What I believe to be Riggins’ most redeeming quality eventually becomes his downfall for the rest of the series. After throwing away Lyla’s dream for him and drops out of college, he moves back to Dillon to find a new direction besides for football. When his brother Billy opens up a mechanic shop in the middle of Season Four, it seemed like things were turning up for the Riggins family. But it then becomes a secret (and illegal) chop shop, like the good brother that he was, Tim goes along with the scheme to help his brother make money for his future son, Stevie.
Tim despised the concept of breaking the law in this fashion — that much is obvious.
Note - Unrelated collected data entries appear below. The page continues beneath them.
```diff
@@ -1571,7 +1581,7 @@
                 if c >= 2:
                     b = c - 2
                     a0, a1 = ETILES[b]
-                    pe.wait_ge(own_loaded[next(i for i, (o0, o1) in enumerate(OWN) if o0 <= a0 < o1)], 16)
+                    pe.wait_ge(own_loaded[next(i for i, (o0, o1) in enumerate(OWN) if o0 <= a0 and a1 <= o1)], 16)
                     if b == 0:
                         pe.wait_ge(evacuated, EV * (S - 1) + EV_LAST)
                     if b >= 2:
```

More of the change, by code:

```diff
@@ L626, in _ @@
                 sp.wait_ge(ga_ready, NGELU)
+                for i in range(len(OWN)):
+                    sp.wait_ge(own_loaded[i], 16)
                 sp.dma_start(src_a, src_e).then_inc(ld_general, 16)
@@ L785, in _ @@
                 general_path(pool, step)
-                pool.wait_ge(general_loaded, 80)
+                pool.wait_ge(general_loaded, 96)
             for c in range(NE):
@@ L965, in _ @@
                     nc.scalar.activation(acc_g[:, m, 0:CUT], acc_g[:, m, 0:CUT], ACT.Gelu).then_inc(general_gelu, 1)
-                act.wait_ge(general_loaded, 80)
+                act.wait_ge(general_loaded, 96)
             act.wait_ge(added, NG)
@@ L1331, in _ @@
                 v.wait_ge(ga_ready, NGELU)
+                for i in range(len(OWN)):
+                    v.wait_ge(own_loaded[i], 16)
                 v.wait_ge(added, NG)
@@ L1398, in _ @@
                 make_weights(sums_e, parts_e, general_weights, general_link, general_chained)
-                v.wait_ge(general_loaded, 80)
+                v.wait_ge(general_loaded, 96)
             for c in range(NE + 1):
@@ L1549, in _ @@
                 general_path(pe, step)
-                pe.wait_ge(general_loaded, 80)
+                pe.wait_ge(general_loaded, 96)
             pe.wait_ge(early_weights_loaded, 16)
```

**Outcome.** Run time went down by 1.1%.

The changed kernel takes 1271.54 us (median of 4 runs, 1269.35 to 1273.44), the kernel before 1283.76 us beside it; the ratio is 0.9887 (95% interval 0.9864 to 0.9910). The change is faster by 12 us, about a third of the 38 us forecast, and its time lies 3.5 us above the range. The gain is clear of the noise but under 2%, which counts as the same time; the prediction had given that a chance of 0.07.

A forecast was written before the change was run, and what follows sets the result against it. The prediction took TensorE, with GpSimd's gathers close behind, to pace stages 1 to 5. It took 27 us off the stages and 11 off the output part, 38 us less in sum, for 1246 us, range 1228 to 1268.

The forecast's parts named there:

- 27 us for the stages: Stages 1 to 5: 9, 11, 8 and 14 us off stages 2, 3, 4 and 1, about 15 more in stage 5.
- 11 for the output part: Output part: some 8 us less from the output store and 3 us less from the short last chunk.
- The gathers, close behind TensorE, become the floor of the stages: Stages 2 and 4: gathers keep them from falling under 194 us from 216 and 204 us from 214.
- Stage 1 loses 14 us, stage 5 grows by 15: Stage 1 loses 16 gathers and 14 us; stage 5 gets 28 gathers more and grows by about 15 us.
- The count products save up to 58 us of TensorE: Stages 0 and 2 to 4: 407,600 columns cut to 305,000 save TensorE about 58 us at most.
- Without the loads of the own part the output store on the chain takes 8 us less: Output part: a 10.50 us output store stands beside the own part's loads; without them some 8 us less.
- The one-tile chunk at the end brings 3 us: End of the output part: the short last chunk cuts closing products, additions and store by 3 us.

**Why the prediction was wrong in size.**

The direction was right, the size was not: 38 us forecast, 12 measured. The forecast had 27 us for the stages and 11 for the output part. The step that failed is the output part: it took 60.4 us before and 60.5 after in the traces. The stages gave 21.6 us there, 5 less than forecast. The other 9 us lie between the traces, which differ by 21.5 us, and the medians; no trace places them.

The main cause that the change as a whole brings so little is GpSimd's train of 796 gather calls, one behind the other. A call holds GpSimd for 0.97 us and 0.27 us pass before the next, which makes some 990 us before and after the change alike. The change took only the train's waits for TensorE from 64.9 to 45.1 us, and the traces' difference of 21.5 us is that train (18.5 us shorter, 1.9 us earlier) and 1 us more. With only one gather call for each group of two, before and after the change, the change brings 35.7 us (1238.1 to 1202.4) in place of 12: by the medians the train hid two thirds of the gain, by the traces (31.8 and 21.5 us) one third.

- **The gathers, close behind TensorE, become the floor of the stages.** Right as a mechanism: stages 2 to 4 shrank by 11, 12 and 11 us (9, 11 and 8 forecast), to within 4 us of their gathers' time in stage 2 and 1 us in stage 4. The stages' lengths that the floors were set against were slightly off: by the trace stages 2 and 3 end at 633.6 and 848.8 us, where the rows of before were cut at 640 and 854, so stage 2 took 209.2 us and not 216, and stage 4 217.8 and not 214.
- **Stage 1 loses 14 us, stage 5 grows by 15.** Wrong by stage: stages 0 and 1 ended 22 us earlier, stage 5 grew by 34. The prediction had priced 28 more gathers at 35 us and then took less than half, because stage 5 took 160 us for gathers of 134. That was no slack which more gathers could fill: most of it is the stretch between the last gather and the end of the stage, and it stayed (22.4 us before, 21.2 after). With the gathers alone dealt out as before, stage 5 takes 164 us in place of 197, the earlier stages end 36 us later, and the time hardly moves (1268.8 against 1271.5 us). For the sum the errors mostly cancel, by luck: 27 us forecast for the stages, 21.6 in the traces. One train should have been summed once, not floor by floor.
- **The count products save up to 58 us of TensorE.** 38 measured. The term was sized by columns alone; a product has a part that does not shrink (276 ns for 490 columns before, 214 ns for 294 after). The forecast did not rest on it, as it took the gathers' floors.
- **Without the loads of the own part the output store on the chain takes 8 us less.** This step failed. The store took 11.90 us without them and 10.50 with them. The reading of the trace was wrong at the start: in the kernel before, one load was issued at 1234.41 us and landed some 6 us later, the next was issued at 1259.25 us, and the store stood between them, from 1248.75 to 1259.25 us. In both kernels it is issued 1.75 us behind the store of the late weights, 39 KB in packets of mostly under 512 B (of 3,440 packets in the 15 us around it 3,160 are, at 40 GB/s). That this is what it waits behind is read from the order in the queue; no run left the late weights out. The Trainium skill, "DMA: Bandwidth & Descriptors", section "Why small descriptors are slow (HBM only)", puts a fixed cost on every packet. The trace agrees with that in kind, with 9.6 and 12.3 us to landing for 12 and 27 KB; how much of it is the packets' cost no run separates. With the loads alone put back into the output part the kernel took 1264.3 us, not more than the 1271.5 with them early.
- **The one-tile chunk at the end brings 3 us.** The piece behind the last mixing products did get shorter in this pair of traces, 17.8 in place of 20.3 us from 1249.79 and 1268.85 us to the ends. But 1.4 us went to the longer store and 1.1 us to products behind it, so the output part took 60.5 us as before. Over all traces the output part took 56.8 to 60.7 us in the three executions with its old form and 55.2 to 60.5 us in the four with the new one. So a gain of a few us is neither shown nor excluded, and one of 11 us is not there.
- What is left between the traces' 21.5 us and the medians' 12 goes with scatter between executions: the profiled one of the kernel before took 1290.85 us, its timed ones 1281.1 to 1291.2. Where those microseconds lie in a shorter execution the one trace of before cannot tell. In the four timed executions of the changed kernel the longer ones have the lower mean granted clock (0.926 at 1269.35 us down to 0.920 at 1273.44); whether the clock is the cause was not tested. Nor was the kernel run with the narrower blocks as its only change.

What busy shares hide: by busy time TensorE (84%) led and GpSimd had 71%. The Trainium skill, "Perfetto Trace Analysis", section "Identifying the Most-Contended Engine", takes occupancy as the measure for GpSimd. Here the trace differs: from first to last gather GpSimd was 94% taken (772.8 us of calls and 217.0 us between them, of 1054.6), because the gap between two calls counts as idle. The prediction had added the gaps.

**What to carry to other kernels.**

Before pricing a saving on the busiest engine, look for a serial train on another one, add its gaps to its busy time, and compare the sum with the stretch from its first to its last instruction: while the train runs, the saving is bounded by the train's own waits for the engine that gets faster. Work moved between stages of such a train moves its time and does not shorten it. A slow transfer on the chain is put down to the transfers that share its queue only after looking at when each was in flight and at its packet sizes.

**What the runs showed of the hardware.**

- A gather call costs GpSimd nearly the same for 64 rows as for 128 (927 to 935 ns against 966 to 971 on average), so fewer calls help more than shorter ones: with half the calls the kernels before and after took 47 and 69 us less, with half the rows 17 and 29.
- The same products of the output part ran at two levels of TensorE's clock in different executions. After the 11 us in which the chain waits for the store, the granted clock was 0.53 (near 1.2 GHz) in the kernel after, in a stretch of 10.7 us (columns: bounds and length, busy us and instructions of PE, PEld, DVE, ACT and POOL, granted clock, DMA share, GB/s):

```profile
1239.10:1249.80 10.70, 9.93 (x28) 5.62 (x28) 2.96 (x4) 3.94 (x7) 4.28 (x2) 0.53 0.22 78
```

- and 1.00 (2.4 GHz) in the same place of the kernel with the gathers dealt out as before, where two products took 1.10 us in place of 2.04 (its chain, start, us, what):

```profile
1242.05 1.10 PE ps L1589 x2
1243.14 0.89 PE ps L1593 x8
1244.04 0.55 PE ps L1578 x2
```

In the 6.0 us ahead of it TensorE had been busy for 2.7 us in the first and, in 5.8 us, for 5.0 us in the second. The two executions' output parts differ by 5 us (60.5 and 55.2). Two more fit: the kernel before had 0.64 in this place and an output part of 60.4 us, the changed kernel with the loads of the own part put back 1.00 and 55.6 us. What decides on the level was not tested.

But for his family, he was willing to destroy his hopes and dreams.
Eventually, their quick money scheme comes to light, with the police arriving at the garage with the intent of interrogating Tim about the chop shop. In that moment, Tim does the one thing that no one sees coming — he takes the fall for his family and helps Billy so that he can give his brother a stable life. Why does he decide to risk the opportunities he potentially could have? He realized that he could give something to his newborn nephew that he didn’t have.
“I had the opportunity to change something, to give something to Stevie we never had,” he tells Tyra Collette in the penultimate episode of the series. “I gave him his father.” For Riggins, it was more important to change the future for his family than it was to let his nephew experience the same heartbreak he experienced. He even tells Billy as he instructs his brother with the alibi: “You are all I have. You have a family now. You are a father and you need to be one.”
It’s a heart-tugging scene to watch as an audience member, seeing Tim Riggins at the end of Season Four sit in a jail cell with his brother, breaking down in tears over actions that he never wanted to be involved in, taking full responsibility for his brother’s wrongdoings. He is willing to lie for Billy in a way that if I was put in that position, I wouldn’t even know where to start. It broke my heart that he saw no way out but to do this extremity for his family. But this proves my theory that he has a huge heart of gold and holds such loyalty to those he loves that he’s willing to risk his life for the sake of others. I was in full-blown tears by the end, when he willfully goes (in tears, mind you) to turn himself into the authorities and do what’s right by his family.
Riggins does eventually leave jail after a ten-month sentence “on good behavior” in the final season of Friday Night Lights, but there is a strikingly different person than encountered in previous years. His optimism is now tinged with a dark anger that runs through his stance. Despite this, he’s still the same Tim Riggins that I fell in love with in the first season. Buddy Garrity (Dillon’s favorite booster and ex Lyla’s father) says it perfectly in the tenth episode of the final season: “This young man has done a lot of things wrong. He is not a bad man… This kid here has got more heart than almost any person I know.”
So maybe his good heart might have been the one downfall in this scenario. But the best part about Tim Riggins? No matter where his life goes, there’s always going to be “Texas forever” left within him.